Cyproterone acetate treatment alone or with E induced a significant reduction in testicular NO. Lue et al. (2003) suggested NO physiological role in regulation of germ cell number and in determining testicular size. Concomitant treatment with CA + E improves but did not inhibit the significant reduction of testicular NO. Endothelial production of NO is at least partially regulated by the inositol trisphosphate (IP3)-dependent calcium (Ca2+) signalling pathway, which may be activated by ligand-receptor binding and/or wall shear stress. The elevated levels of free Ca2+ in the cytosol reversibly bind with calmodulin; the resulting Ca2+-calmodulin complexes activate endothelial nitric oxide synthase enzyme, thus causing an increase in synthesis and release of NO. In addition, NO leads to increased levels of cyclic guanosine monophosphate (cGMP), this activates protein kinase. This is thought to inhibit Ca2+ influx, thus providing a negative feedback mechanism and limiting the concentration of Ca2+ in the cytosol. (Shen et al., 1992; Lin et al., 2000; Plank et al., 2007). Ca2+ can directly activate antioxidant enzymes, increase the level of SOD in animal cells (Gordeeva et al., 2003) and induce mitochondrial GSH release (Brookes et al., 2004).
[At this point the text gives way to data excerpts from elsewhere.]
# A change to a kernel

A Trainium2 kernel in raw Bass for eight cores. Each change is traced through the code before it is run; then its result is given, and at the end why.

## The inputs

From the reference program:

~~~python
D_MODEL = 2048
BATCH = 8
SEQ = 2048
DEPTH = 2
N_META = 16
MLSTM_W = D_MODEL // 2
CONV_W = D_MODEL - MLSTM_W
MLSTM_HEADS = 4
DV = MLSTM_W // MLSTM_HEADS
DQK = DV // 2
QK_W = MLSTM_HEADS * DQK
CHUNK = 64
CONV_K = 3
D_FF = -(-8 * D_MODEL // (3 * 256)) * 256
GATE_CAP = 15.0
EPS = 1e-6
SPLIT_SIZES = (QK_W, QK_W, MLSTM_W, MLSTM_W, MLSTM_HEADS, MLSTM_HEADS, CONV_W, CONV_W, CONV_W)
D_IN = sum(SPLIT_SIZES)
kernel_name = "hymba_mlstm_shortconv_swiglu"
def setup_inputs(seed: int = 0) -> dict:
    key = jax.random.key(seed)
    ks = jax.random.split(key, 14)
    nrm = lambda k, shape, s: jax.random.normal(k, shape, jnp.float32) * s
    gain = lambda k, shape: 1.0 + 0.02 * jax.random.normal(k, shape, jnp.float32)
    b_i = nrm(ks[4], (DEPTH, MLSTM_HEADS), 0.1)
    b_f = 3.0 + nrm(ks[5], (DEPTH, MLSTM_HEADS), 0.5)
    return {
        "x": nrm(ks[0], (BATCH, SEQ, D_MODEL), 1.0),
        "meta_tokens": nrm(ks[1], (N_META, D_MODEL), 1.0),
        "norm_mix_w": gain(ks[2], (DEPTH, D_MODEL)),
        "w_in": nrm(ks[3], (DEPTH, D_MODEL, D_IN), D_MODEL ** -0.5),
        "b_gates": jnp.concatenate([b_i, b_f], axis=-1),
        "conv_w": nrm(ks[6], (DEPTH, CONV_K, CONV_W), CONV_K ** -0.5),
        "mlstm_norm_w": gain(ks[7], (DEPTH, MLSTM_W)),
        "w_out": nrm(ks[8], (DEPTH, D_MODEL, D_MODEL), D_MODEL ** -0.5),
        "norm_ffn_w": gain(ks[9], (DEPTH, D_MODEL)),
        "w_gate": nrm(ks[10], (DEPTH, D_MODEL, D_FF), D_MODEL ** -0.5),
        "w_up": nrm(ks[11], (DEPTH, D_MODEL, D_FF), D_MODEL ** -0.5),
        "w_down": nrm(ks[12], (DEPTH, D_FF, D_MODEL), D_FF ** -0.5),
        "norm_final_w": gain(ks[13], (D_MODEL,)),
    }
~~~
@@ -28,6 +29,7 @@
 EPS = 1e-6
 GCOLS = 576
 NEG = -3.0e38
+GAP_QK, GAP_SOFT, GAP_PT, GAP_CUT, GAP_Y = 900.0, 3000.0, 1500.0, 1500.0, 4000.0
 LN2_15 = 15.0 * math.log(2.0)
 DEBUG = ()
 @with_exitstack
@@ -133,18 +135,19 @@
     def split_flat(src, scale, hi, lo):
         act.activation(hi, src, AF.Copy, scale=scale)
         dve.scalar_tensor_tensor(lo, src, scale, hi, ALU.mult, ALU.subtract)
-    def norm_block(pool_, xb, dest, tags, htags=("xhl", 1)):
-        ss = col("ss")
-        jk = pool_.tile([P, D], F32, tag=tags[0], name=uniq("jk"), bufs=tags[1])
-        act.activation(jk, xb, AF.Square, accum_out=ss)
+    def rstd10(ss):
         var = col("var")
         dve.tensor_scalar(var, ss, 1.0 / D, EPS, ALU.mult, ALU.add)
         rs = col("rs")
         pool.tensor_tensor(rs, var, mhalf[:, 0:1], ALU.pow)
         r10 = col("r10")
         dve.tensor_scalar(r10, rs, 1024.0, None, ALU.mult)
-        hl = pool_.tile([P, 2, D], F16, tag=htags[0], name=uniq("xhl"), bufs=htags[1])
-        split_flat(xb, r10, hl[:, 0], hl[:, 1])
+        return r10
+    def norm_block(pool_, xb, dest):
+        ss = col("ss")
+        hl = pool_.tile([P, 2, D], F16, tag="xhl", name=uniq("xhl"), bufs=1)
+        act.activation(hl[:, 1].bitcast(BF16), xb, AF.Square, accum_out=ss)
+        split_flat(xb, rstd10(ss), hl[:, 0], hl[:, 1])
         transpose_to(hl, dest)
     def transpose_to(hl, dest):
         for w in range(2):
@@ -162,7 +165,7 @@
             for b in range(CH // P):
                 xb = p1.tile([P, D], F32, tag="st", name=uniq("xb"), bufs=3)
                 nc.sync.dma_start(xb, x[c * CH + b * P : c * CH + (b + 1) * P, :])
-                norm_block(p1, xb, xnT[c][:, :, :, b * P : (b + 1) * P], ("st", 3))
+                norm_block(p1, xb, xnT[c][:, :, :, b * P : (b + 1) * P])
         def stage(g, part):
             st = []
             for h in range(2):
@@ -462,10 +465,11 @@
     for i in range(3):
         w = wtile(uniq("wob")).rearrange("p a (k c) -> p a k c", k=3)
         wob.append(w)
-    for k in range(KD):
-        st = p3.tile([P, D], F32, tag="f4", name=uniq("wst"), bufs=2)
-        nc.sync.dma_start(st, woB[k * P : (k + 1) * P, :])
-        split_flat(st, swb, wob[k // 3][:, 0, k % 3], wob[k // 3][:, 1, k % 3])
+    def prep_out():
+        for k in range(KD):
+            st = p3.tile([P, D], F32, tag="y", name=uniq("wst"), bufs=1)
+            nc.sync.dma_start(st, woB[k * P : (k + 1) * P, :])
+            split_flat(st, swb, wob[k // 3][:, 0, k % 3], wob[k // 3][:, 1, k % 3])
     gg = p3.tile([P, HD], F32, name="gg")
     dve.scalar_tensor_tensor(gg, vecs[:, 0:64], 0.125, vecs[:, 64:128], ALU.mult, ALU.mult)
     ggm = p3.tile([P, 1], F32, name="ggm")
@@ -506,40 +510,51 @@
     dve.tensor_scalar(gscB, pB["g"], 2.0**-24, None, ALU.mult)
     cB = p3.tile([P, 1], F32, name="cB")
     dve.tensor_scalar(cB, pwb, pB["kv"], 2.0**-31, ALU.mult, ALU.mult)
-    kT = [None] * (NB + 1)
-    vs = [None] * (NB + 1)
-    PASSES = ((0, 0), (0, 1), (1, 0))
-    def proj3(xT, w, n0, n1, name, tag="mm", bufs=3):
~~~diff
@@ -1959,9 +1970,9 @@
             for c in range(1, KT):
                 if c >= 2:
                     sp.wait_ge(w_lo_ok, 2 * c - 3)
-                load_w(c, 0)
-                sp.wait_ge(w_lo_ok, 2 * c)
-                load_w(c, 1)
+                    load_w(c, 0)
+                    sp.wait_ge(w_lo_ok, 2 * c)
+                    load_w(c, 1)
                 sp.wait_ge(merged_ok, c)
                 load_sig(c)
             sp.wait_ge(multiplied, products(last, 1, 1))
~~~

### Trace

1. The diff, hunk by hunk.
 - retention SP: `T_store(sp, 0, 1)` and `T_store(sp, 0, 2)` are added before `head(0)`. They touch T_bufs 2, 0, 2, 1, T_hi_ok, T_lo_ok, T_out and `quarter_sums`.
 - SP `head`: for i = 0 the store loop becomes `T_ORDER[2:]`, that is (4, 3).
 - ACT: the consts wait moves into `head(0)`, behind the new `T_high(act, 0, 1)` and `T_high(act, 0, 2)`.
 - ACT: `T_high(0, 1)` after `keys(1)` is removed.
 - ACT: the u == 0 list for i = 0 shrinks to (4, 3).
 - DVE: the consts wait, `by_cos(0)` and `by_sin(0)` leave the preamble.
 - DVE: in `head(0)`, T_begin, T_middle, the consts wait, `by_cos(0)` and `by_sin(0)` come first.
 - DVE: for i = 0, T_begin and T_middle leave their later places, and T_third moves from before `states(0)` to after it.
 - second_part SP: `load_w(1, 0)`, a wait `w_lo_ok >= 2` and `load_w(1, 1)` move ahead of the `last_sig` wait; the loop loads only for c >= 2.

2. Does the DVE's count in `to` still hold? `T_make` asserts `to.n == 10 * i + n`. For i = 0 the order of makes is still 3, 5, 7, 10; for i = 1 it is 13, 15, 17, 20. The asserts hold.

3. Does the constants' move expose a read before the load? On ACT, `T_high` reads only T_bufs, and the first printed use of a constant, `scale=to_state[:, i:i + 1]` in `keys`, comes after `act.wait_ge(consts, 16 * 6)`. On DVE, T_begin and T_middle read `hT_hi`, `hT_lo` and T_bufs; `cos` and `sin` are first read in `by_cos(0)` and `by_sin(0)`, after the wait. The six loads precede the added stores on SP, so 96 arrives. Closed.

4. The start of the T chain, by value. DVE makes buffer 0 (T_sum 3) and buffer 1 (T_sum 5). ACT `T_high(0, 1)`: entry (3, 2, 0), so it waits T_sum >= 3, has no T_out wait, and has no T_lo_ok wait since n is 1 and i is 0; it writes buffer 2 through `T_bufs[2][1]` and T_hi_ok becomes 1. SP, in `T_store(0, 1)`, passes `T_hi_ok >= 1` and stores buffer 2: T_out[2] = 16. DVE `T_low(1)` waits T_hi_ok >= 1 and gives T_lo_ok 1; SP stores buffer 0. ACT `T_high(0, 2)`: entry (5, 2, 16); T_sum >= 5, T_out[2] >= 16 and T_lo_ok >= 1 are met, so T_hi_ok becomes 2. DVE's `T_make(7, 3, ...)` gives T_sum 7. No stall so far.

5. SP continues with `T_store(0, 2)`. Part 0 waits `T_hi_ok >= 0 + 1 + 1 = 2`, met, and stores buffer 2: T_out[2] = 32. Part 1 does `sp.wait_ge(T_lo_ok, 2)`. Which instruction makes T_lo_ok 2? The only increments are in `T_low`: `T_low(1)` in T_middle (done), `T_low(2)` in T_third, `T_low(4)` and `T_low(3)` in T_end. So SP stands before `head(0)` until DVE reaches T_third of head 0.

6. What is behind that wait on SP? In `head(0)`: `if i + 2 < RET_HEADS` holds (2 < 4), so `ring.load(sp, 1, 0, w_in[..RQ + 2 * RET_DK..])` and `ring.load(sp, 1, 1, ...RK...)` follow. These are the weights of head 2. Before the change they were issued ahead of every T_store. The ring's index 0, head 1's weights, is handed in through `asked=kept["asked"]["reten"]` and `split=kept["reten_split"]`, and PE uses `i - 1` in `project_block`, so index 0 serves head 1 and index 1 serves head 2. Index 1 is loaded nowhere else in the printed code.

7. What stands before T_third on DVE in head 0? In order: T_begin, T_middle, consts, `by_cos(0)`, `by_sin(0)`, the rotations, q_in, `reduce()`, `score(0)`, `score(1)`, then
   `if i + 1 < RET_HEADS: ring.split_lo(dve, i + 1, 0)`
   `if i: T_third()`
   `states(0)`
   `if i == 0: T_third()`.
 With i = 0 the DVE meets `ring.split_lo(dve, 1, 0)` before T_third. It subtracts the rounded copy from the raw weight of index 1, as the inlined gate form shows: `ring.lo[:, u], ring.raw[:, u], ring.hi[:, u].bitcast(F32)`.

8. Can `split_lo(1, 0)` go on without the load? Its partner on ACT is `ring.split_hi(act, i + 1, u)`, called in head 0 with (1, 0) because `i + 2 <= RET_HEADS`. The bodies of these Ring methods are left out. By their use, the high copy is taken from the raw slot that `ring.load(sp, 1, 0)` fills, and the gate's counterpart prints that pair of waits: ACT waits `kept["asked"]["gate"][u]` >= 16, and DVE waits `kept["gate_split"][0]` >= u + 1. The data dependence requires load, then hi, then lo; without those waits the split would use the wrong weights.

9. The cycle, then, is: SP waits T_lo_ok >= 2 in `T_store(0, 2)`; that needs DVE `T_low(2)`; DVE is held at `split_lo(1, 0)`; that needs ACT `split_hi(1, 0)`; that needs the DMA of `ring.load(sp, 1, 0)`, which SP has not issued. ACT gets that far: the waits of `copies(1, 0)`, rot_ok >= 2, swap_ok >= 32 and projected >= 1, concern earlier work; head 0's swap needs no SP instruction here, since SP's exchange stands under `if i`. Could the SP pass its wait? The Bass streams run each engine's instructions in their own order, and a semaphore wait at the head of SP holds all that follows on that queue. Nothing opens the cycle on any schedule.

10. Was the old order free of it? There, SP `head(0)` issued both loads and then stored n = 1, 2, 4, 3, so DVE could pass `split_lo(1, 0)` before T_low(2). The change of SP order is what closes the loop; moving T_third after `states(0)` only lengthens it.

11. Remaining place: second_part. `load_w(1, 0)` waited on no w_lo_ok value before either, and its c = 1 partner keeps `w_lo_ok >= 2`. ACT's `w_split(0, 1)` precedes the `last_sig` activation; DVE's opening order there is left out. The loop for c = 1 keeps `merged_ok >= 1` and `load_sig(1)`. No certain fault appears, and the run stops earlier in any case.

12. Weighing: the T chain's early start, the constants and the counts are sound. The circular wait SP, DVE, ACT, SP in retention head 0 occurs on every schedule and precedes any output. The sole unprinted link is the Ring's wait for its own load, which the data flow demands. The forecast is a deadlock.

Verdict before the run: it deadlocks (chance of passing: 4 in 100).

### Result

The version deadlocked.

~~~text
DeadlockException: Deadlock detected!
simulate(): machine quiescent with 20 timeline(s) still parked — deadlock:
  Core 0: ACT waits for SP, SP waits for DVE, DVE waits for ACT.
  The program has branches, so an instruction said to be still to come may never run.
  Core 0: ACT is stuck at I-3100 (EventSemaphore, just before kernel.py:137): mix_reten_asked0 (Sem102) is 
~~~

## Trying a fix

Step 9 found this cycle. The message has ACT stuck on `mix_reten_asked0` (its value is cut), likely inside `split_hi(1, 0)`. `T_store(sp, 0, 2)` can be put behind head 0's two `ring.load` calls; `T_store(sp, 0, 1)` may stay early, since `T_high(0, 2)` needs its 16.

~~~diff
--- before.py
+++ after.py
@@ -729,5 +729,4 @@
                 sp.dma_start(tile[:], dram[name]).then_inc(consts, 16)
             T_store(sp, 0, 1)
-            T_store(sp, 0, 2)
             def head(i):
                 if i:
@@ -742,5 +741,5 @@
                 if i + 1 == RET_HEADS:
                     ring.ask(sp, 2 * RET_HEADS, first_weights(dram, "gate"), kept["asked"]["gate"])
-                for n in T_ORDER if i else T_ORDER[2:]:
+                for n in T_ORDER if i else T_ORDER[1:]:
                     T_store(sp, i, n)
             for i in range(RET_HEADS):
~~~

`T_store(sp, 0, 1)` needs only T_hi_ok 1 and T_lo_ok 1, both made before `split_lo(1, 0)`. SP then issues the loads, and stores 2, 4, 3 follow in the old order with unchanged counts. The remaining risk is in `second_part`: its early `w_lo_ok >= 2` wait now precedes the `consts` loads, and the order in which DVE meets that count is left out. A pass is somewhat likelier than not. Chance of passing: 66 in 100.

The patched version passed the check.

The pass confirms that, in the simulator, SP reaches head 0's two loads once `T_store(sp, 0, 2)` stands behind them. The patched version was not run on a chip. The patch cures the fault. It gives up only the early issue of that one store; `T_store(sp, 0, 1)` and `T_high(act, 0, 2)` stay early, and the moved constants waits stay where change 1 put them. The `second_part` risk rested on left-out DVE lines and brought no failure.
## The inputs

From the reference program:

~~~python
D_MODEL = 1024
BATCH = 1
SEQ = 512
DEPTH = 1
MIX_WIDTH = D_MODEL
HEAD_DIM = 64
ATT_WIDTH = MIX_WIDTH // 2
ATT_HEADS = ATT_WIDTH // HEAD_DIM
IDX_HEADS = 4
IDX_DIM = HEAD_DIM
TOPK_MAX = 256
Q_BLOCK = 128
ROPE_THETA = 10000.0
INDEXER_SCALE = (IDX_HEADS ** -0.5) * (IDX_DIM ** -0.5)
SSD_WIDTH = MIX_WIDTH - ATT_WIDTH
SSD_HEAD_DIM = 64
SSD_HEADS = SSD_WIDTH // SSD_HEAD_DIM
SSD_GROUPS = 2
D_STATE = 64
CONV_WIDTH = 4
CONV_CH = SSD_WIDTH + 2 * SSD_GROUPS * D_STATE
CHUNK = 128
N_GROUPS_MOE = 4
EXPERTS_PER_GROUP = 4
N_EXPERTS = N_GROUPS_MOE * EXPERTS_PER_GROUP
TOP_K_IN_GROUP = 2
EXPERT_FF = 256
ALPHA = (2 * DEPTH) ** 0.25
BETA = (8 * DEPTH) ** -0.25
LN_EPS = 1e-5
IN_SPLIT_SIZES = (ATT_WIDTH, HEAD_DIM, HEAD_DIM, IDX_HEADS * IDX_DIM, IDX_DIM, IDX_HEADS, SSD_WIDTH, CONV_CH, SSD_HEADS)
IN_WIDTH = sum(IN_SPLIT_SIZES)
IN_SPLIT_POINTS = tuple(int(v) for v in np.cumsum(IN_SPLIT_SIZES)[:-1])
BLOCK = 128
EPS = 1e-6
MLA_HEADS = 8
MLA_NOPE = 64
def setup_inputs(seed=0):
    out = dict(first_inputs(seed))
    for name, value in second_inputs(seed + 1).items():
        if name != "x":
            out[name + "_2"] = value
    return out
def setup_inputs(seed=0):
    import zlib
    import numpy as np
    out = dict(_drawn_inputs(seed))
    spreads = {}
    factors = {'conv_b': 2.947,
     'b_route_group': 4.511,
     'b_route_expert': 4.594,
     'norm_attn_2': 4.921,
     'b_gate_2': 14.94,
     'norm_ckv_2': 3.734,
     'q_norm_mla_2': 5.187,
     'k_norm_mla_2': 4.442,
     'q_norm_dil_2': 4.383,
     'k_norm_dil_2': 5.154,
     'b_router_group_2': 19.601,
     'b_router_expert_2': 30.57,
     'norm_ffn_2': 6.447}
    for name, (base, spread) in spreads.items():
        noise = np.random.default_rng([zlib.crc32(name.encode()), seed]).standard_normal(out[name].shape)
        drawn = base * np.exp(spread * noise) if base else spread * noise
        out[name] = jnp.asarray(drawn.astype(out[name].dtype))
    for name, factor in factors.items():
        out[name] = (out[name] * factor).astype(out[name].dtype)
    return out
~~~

The result in this study in the same trend, there is a significant reduction in testicular SOD and intra cellular testicular Ca ions. Yan et al. (2006) studies indicated that Ca2+ plays dual roles in regulating ROS homeostasis.

The net Ca2+ effects on ROS generation and annihilation appear to be tissue-specific and context-sensitive, and, within a given cell, are differentially regulated in local subcellular compartments. These results give an explanation for intracellular testicular calcium ion reduction. Also, Lyng et al. (2000) suggested that the calcium signals are probably coupled to the regulation of gap junctional efficiency between Sertoli cells.

The low-affinity receptors may convey complementary androgen signals at elevated local levels such as in the testis, when nuclear receptors are (over) saturated. Androgens can also induce rapid calcium fluxes in a variety of cell types, including human prostatic cancer cells and rat sertoli cells (Steinsapir et al., 1991; Gorczynska and Handelsman, 1995; Gorczynska-Fjalling, 2004). This suggestion explains the effect of CA treatment on decreasing the testicular Ca ion content.

The study suggests that Echinacea supplementation especially a week before cyproterone acetate shows improvement in the oxidative stress induced by cyproterone acetate treatment. That may be due to the Echinacea antioxidant activity. The anti-androgenic effect of E may in addition to the anti-inflammatory and immune enhancing activity add valuable for using it as a co-treatment for male contraceptives or in treatment of prostate cancer which needs more investigations.

ACKNOWLEDGMENTS

The author gratefully acknowledge the help of NODCAR (The national organization for drug control and research), Department of Physiology, for facilities in the HPLC analysis. As regard to conflicts of interest, the author declares that there is no conflict of interest associated with this study. And the Author contributed to the design of the study, elaboration of bench work and analytical procedures in addition to interpretation of the data, writing the manuscript.